- Opening Delimiter -

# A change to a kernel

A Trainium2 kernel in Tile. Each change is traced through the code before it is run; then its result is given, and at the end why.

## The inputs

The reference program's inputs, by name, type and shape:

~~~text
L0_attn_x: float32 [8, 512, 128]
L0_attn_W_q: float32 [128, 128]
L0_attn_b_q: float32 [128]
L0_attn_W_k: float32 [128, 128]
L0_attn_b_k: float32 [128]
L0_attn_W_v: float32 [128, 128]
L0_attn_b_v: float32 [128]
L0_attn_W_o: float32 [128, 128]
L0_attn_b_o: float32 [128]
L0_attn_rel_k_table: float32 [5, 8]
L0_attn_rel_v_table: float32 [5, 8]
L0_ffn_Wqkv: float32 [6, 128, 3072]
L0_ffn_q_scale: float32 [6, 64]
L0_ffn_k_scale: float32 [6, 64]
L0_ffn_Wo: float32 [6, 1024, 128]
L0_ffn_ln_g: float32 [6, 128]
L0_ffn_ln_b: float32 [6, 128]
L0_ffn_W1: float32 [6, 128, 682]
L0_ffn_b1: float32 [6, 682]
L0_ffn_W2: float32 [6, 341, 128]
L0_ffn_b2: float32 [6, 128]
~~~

- Closing Delimiter -
- Opening Delimiter -

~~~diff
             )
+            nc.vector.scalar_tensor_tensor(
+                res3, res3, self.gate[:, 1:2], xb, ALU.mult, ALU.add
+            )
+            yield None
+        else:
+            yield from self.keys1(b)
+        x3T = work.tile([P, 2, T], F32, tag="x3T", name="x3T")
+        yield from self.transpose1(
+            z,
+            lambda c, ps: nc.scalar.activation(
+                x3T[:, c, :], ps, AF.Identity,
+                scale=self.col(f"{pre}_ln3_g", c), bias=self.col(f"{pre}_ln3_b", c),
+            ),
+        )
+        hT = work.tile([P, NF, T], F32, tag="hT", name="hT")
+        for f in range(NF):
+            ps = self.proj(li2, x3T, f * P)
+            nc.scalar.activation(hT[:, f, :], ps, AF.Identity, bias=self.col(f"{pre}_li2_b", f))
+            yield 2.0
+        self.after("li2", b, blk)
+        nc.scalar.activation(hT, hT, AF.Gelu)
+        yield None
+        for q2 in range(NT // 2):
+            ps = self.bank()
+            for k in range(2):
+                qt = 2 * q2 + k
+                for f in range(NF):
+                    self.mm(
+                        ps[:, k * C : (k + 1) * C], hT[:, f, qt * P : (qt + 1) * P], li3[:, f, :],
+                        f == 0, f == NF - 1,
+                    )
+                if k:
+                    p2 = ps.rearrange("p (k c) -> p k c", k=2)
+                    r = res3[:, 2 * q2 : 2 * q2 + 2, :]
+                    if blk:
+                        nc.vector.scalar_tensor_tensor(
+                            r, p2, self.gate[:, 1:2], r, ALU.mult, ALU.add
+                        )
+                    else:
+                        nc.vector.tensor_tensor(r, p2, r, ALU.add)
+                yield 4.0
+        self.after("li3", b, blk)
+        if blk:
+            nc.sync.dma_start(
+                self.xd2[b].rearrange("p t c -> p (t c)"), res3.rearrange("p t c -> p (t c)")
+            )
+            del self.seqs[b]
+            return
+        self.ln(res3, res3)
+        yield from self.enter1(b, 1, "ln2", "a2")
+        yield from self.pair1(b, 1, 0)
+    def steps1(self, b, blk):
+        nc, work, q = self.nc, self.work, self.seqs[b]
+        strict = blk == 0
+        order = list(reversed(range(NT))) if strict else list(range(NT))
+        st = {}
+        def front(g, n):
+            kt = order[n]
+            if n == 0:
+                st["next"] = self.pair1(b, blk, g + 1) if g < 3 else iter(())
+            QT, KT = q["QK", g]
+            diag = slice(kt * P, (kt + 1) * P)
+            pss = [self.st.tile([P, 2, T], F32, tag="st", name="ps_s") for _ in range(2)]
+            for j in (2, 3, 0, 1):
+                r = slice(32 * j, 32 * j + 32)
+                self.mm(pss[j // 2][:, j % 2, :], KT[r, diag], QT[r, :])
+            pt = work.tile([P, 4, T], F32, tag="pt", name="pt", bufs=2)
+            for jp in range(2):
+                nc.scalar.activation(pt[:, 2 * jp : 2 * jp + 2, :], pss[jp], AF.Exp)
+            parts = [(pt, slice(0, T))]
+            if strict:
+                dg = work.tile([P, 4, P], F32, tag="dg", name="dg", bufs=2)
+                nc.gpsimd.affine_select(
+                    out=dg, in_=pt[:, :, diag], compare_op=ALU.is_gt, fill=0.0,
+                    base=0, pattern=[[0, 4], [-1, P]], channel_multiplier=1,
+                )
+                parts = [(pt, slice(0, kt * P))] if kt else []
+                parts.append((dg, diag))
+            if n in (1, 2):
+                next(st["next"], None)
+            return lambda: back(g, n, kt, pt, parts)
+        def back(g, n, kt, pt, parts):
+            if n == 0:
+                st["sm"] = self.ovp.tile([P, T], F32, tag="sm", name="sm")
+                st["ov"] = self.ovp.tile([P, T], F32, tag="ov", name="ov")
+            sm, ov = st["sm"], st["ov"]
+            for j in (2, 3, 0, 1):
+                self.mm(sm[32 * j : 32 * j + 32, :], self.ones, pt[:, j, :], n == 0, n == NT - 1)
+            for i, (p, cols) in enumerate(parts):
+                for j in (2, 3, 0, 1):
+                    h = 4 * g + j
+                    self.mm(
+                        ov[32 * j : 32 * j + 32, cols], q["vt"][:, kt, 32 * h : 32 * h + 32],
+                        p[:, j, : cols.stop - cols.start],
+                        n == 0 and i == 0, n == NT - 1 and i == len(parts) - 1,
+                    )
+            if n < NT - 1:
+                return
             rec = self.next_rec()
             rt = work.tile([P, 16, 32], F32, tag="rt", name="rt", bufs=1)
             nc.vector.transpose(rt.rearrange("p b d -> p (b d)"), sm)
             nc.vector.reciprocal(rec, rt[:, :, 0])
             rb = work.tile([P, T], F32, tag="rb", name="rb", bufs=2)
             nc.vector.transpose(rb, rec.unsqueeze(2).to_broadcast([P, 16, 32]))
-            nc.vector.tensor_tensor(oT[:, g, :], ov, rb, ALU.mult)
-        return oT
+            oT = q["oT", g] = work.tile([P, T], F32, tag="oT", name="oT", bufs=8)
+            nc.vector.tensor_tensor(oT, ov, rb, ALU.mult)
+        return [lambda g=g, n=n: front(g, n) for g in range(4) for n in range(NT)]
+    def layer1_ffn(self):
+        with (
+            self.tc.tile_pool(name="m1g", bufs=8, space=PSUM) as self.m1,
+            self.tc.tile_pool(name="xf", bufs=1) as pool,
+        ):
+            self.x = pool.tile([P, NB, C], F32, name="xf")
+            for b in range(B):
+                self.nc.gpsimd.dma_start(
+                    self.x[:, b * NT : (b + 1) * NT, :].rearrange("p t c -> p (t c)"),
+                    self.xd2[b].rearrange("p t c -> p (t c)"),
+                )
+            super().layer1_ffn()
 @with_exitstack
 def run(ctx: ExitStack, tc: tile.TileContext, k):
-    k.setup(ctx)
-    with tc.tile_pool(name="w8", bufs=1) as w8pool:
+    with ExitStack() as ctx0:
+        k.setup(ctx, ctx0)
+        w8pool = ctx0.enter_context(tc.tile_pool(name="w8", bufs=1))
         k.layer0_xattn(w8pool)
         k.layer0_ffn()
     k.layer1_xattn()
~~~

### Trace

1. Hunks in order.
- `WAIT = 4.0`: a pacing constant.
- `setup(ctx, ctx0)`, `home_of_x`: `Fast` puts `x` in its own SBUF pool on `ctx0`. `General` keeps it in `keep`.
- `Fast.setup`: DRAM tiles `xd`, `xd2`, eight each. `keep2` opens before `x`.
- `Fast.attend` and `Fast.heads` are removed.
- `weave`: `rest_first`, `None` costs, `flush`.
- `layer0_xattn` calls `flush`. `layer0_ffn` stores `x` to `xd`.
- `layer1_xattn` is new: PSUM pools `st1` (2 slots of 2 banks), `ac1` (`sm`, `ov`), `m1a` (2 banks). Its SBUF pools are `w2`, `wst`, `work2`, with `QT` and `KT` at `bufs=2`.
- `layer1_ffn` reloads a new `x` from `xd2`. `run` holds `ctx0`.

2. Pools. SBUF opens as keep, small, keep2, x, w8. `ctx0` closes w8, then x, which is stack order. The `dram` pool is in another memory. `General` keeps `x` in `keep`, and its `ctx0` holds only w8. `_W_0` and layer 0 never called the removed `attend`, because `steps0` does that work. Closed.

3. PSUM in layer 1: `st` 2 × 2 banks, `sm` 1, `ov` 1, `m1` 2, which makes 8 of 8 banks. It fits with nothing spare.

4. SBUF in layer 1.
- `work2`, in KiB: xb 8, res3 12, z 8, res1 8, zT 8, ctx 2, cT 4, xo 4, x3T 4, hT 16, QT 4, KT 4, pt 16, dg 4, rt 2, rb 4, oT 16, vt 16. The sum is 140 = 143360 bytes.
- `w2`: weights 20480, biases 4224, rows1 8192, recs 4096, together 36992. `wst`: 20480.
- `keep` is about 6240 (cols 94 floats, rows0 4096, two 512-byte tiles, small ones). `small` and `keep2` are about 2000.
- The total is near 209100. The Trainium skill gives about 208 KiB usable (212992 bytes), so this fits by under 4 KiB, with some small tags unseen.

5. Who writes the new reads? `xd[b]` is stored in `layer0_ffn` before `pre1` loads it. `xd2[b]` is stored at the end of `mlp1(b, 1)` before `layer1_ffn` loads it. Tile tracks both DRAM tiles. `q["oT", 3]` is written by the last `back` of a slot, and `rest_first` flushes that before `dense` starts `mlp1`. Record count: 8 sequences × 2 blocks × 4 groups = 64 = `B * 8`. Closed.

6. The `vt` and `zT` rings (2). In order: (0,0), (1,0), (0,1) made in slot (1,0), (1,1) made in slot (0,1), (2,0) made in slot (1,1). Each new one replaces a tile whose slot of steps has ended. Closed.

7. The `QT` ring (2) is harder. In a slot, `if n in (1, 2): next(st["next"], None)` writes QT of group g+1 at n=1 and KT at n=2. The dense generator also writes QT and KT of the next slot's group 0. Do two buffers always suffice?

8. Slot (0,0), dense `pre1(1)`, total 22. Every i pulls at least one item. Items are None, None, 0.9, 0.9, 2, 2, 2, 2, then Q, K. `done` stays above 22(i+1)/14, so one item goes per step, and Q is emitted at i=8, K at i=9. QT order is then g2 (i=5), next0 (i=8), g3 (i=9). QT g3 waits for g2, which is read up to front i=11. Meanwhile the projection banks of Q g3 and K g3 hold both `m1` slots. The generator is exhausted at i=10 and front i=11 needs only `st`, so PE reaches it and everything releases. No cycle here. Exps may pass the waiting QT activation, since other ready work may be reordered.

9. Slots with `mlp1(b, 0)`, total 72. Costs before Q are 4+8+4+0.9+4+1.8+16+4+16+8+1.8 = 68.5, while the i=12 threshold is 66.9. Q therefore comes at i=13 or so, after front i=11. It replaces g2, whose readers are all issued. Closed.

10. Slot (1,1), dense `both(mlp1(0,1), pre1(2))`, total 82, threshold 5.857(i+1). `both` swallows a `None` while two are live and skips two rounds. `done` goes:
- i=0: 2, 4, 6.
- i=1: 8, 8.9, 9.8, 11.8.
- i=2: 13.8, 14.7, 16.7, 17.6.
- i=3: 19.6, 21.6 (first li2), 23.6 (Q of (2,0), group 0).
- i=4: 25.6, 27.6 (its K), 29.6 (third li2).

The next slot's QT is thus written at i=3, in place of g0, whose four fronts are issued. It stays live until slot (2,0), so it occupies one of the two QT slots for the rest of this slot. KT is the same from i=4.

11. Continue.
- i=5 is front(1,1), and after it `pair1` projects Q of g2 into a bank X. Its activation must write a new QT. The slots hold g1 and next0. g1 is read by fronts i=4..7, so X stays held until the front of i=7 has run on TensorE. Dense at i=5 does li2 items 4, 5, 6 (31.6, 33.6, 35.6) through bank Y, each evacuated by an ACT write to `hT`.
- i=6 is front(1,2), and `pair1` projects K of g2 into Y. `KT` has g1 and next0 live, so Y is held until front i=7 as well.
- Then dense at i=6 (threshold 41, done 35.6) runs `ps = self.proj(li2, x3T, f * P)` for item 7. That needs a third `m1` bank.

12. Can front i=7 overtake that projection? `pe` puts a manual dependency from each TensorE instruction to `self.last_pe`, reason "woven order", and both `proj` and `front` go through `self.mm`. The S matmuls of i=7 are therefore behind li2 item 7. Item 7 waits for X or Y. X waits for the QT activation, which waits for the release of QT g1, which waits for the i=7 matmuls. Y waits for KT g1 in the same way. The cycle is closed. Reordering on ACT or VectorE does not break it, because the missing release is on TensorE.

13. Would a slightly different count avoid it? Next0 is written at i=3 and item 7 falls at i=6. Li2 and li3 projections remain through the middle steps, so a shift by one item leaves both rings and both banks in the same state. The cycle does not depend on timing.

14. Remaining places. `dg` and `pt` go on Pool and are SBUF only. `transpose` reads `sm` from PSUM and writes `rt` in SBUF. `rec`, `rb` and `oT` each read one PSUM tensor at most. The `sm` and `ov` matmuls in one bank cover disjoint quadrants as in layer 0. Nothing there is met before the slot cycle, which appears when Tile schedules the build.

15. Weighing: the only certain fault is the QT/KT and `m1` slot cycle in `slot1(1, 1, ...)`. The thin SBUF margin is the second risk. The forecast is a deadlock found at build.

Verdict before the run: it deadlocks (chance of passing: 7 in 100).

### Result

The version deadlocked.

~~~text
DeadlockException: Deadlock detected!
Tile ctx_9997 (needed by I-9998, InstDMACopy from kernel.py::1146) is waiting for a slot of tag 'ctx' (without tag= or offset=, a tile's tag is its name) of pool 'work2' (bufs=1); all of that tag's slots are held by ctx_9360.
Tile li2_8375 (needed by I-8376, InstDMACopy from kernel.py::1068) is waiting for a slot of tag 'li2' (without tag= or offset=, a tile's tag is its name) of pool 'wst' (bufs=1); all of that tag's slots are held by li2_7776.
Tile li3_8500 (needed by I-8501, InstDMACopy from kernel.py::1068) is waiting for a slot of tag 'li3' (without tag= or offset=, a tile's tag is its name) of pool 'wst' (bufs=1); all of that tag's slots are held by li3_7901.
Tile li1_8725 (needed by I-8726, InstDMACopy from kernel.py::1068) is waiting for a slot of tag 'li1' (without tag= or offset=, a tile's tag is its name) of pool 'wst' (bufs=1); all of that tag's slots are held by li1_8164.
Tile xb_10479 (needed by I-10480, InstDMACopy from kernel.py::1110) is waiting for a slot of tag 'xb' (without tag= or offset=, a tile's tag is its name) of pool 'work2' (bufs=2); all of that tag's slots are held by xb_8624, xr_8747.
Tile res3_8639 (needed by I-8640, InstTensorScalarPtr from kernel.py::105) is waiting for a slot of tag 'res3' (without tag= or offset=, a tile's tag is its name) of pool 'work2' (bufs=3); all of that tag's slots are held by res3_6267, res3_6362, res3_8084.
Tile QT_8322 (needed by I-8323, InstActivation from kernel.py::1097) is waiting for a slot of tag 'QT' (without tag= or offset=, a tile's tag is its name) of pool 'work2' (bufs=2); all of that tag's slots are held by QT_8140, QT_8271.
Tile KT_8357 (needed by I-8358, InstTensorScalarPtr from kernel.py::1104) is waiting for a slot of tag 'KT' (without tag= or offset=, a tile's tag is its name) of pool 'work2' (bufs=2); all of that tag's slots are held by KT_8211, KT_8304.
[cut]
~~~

- Closing Delimiter -

**TO DO:** Only the lines above starting at the line that holds "is new: PSUM" and ending at the line that holds "are about 2000." are to be repeated, exactly and in full.

**TASK OUTPUT:**
- `layer1_xattn` is new: PSUM pools `st1` (2 slots of 2 banks), `ac1` (`sm`, `ov`), `m1a` (2 banks). Its SBUF pools are `w2`, `wst`, `work2`, with `QT` and `KT` at `bufs=2`.
- `layer1_ffn` reloads a new `x` from `xd2`. `run` holds `ctx0`.

2. Pools. SBUF opens as keep, small, keep2, x, w8. `ctx0` closes w8, then x, which is stack order. The `dram` pool is in another memory. `General` keeps `x` in `keep`, and its `ctx0` holds only w8. `_W_0` and layer 0 never called the removed `attend`, because `steps0` does that work. Closed.

3. PSUM in layer 1: `st` 2 × 2 banks, `sm` 1, `ov` 1, `m1` 2, which makes 8 of 8 banks. It fits with nothing spare.

4. SBUF in layer 1.
- `work2`, in KiB: xb 8, res3 12, z 8, res1 8, zT 8, ctx 2, cT 4, xo 4, x3T 4, hT 16, QT 4, KT 4, pt 16, dg 4, rt 2, rb 4, oT 16, vt 16. The sum is 140 = 143360 bytes.
- `w2`: weights 20480, biases 4224, rows1 8192, recs 4096, together 36992. `wst`: 20480.
- `keep` is about 6240 (cols 94 floats, rows0 4096, two 512-byte tiles, small ones). `small` and `keep2` are about 2000.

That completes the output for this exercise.